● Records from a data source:
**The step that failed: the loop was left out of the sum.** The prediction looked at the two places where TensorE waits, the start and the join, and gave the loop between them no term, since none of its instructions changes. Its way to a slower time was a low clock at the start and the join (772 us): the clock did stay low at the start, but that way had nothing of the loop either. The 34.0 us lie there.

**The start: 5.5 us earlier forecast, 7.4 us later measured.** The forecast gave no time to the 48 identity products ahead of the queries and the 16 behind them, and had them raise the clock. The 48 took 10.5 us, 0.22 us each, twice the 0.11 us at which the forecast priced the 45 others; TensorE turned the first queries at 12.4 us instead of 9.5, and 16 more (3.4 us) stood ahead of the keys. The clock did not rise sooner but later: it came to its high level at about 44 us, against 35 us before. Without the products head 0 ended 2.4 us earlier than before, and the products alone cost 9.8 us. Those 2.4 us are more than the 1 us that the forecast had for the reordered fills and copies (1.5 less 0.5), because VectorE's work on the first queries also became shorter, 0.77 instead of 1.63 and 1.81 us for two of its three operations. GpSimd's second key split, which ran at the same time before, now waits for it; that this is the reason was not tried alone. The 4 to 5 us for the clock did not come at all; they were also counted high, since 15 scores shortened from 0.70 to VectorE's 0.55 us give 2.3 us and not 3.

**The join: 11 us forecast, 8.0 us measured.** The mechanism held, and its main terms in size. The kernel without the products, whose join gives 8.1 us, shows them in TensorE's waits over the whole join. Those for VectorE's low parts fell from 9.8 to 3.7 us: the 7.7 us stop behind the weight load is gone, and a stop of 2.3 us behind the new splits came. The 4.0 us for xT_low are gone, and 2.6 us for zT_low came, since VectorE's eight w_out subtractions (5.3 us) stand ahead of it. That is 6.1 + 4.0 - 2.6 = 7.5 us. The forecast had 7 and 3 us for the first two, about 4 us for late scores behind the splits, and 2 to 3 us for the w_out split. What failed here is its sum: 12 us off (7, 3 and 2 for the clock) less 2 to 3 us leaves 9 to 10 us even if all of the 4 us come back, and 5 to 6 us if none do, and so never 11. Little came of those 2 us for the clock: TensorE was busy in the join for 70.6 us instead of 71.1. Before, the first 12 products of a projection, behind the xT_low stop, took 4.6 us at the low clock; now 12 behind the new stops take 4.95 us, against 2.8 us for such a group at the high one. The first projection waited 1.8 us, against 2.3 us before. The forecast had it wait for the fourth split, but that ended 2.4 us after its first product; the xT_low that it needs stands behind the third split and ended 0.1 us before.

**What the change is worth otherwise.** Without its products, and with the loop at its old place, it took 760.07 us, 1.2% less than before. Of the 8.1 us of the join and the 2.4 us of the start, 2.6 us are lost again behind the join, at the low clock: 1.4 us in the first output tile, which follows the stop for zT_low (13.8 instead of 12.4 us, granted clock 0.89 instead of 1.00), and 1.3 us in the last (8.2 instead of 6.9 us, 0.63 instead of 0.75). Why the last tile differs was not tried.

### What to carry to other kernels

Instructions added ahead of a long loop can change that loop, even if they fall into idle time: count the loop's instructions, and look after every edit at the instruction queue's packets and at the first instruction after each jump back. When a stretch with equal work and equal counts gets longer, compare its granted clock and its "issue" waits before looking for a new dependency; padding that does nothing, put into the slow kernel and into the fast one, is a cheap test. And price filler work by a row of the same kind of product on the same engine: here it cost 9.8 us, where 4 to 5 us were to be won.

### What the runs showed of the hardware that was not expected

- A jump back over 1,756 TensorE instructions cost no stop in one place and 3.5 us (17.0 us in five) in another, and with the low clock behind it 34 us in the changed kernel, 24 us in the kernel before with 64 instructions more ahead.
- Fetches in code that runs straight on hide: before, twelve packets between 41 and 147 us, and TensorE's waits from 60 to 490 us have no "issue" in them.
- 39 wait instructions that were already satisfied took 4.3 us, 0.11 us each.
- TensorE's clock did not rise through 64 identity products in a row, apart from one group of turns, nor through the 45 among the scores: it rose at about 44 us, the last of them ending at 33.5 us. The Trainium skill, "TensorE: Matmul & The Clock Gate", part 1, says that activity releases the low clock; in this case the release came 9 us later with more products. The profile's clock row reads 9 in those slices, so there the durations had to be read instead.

● Task item:
Each record is to be restated word for word.

● Answer for this exercise:
**The step that failed: the loop was left out of the sum.** The prediction looked at the two places where TensorE waits, the start and the join, and gave the loop between them no term, since none of its instructions changes. Its way to a slower time was a low clock at the start and the join (772 us): the clock did stay low at the start, but that way had nothing of the loop either. The 34.0 us lie there.

**The start: 5.5 us earlier forecast, 7.4 us later measured.** The forecast gave no time to the 48 identity products ahead of the queries and the 16 behind them, and had them raise the clock. The 48 took 10.5 us, 0.22 us each, twice the 0.11 us at which the forecast priced the 45 others; TensorE turned the first queries at 12.4 us instead of 9.5, and 16 more (3.4 us) stood ahead of the keys. The clock did not rise sooner but later: it came to its high level at about 44 us, against 35 us before. Without the products head 0 ended 2.4 us earlier than before, and the products alone cost 9.8 us. Those 2.4 us are more than the 1 us that the forecast had for the reordered fills and copies (1.5 less 0.5), because VectorE's work on the first queries also became shorter, 0.77 instead of 1.63 and 1.81 us for two of its three operations. GpSimd's second key split, which ran at the same time before, now waits for it; that this is the reason was not tried alone. The 4 to 5 us for the clock did not come at all; they were also counted high, since 15 scores shortened from 0.70 to VectorE's 0.55 us give 2.3 us and not 3.

**The join: 11 us forecast, 8.0 us measured.** The mechanism held, and its main terms in size. The kernel without the products, whose join gives 8.1 us, shows them in TensorE's waits over the whole join. Those for VectorE's low parts fell from 9.8 to 3.7 us: the 7.7 us stop behind the weight load is gone, and a stop of 2.3 us behind the new splits came. The 4.0 us for xT_low are gone, and 2.6 us for zT_low came, since VectorE's eight w_out subtractions (5.3 us) stand ahead of it. That is 6.1 + 4.0 - 2.6 = 7.5 us. The forecast had 7 and 3 us for the first two, about 4 us for late scores behind the splits, and 2 to 3 us for the w_out split. What failed here is its sum: 12 us off (7, 3 and 2 for the clock) less 2 to 3 us leaves 9 to 10 us even if all of the 4 us come back, and 5 to 6 us if none do, and so never 11. Little came of those 2 us for the clock: TensorE was busy in the join for 70.6 us instead of 71.1. Before, the first 12 products of a projection, behind the xT_low stop, took 4.6 us at the low clock; now 12 behind the new stops take 4.95 us, against 2.8 us for such a group at the high one. The first projection waited 1.8 us, against 2.3 us before. The forecast had it wait for the fourth split, but that ended 2.4 us after its first product; the xT_low that it needs stands behind the third split and ended 0.1 us before.

**What the change is worth otherwise.** Without its products, and with the loop at its old place, it took 760.07 us, 1.2% less than before. Of the 8.1 us of the join and the 2.4 us of the start, 2.6 us are lost again behind the join, at the low clock: 1.4 us in the first output tile, which follows the stop for zT_low (13.8 instead of 12.4 us, granted clock 0.89 instead of 1.00), and 1.3 us in the last (8.2 instead of 6.9 us, 0.63 instead of 0.75). Why the last tile differs was not tried.

### What to carry to other kernels

Instructions added ahead of a long loop can change that loop, even if they fall into idle time: count the loop's instructions, and look after every edit at the instruction queue's packets and at the first instruction after each jump back. When a stretch with equal work and equal counts gets longer, compare its granted clock and its "issue" waits before looking for a new dependency; padding that does nothing, put into the slow kernel and into the fast one, is a cheap test. And price filler work by a row of the same kind of product on the same engine: here it cost 9.8 us, where 4 to 5 us were to be won.

### What the runs showed of the hardware that was not expected

- A jump back over 1,756 TensorE instructions cost no stop in one place and 3.5 us (17.0 us in five) in another, and with the low clock behind it 34 us in the changed kernel, 24 us in the kernel before with 64 instructions more ahead.
- Fetches in code that runs straight on hide: before, twelve packets between 41 and 147 us, and TensorE's waits from 60 to 490 us have no "issue" in them.
- 39 wait instructions that were already satisfied took 4.3 us, 0.11 us each.
- TensorE's clock did not rise through 64 identity products in a row, apart from one group of turns, nor through the 45 among the scores: it rose at about 44 us, the last of them ending at 33.5 us. The Trainium skill, "TensorE: Matmul & The Clock Gate", part 1, says that activity releases the low clock; in this case the release came 9 us later with more products. The profile's clock row reads 9 in those slices, so there the durations had to be read instead.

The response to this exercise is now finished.